**Record set**.

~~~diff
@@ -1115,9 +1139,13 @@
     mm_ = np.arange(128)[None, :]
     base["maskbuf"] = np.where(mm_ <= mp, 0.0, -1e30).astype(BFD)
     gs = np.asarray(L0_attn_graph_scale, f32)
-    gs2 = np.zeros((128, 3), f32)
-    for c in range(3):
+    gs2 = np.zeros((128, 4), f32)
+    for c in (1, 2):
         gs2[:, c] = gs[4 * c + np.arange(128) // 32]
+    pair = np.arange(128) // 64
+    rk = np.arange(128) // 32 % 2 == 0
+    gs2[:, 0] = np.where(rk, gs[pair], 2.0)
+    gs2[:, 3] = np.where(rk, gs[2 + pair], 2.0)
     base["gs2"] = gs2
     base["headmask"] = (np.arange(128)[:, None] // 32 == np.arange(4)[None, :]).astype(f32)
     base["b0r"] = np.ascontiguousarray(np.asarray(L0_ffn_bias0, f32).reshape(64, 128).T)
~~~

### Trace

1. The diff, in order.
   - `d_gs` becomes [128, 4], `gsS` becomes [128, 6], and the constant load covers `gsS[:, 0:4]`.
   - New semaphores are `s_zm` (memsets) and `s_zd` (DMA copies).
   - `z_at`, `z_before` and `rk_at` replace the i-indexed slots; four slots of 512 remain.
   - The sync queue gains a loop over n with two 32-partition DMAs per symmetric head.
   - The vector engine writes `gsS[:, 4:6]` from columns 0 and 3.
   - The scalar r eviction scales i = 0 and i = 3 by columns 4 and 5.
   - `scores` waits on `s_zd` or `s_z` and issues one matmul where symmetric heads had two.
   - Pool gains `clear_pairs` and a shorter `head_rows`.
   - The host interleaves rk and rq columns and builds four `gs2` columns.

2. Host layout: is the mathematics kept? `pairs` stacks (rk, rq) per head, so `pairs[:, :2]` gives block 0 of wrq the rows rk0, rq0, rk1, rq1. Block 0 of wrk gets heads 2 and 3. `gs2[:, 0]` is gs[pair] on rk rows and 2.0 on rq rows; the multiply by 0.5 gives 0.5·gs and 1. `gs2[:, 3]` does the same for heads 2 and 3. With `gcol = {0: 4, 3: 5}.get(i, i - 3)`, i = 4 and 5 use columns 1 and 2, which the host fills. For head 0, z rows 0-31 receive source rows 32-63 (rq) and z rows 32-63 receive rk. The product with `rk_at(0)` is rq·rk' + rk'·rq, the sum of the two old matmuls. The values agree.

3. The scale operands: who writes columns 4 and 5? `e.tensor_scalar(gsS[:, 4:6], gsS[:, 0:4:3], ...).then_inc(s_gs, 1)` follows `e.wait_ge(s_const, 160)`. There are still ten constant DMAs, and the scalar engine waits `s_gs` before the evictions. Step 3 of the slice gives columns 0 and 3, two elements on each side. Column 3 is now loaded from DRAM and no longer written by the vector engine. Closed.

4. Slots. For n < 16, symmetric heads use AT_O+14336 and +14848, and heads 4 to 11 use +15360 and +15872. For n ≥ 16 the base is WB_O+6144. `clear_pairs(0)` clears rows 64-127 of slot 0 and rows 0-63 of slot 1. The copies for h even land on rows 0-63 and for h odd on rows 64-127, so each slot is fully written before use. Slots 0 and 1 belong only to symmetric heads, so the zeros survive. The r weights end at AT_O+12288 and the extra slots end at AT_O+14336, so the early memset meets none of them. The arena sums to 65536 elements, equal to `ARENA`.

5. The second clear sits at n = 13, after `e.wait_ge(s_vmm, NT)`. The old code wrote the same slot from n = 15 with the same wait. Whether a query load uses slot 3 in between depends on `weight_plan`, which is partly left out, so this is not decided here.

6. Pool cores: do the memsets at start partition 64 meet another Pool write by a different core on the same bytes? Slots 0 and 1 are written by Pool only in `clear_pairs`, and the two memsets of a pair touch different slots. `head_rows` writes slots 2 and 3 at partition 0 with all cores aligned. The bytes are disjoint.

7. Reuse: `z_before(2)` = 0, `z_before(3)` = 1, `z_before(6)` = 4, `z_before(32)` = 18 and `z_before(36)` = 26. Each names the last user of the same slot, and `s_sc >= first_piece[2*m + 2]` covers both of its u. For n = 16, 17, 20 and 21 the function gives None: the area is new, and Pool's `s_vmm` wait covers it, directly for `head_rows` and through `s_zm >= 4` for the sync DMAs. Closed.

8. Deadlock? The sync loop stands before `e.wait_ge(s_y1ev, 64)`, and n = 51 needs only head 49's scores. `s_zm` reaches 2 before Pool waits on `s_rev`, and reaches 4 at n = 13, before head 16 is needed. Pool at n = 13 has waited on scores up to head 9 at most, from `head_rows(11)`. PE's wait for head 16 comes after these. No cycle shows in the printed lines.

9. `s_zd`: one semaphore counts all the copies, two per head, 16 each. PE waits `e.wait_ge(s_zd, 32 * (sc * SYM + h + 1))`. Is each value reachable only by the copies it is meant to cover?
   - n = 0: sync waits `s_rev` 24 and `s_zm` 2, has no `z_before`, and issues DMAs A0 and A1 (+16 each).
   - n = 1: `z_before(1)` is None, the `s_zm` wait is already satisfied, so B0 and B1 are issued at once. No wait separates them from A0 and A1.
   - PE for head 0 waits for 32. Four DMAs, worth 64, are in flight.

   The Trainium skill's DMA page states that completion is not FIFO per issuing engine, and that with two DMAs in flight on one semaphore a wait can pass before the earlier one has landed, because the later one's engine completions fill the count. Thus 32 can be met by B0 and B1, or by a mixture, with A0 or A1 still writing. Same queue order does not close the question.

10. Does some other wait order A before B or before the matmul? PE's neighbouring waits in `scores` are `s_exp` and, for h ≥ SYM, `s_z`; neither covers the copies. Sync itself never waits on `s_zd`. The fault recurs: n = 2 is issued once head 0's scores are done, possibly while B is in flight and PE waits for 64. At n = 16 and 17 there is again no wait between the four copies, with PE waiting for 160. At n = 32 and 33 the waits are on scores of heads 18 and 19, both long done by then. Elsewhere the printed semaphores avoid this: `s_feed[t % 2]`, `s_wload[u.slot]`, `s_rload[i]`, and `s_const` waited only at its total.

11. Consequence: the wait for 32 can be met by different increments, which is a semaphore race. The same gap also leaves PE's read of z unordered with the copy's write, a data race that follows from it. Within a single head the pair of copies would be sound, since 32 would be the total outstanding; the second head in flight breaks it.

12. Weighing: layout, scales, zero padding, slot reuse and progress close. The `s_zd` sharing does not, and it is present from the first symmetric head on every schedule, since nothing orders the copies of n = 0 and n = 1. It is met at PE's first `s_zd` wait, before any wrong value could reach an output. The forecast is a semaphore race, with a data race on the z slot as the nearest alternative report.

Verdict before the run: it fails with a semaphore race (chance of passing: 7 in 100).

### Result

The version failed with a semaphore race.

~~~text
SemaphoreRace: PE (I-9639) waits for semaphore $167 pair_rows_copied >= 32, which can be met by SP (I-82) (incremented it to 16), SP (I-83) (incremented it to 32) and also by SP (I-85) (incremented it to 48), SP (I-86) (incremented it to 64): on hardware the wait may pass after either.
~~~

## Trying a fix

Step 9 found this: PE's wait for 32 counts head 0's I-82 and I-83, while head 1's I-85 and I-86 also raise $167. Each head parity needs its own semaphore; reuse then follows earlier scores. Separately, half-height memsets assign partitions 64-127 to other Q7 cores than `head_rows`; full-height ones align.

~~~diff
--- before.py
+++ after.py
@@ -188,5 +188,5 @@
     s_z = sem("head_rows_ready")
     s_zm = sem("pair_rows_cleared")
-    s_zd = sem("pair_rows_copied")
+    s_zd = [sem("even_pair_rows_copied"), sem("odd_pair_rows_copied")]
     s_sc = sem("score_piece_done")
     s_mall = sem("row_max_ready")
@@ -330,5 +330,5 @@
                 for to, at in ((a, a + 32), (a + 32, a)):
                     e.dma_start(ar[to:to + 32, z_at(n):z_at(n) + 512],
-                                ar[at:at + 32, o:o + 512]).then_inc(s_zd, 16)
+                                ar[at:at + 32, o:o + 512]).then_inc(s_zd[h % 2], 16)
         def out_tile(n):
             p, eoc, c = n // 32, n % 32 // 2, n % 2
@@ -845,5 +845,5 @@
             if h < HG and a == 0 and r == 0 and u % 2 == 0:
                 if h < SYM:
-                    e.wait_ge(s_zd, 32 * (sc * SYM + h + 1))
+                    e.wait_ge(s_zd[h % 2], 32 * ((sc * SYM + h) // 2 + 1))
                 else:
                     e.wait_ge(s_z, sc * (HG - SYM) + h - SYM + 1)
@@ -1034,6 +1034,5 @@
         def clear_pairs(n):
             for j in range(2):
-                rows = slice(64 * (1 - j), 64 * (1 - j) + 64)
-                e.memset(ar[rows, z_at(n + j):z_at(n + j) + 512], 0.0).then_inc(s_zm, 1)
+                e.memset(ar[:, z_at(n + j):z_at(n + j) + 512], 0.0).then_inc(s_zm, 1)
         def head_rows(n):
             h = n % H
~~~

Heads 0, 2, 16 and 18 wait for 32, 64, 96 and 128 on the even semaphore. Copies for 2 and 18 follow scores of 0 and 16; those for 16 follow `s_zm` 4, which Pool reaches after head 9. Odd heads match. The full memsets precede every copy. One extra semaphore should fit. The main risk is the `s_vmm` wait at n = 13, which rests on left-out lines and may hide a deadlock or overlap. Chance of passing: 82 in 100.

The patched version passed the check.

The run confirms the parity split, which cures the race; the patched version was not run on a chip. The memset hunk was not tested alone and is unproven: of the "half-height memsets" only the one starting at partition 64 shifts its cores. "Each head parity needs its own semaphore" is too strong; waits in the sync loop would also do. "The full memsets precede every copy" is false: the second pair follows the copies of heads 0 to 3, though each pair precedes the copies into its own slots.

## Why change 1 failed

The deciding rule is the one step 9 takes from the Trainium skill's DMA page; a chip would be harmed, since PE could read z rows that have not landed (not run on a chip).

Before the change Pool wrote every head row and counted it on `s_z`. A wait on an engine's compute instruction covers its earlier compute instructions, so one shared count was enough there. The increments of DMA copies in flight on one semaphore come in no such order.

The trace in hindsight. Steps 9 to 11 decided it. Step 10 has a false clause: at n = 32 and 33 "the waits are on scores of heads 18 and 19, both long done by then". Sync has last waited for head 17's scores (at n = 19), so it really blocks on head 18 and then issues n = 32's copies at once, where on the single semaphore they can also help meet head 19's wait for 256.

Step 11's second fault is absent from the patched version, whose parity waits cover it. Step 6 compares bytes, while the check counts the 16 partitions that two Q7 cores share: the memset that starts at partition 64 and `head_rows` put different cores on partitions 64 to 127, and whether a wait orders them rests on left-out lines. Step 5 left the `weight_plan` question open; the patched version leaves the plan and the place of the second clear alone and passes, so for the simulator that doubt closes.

**Work item**.
Copy out the range of lines above starting at the line with "- New semaphores" and ending at the line with "- The scalar", exactly and including both.

**Written answer**.
   - New semaphores are `s_zm` (memsets) and `s_zd` (DMA copies).
   - `z_at`, `z_before` and `rk_at` replace the i-indexed slots; four slots of 512 remain.
   - The sync queue gains a loop over n with two 32-partition DMAs per symmetric head.
   - The vector engine writes `gsS[:, 4:6]` from columns 0 and 3.
   - The scalar r eviction scales i = 0 and i = 3 by columns 4 and 5.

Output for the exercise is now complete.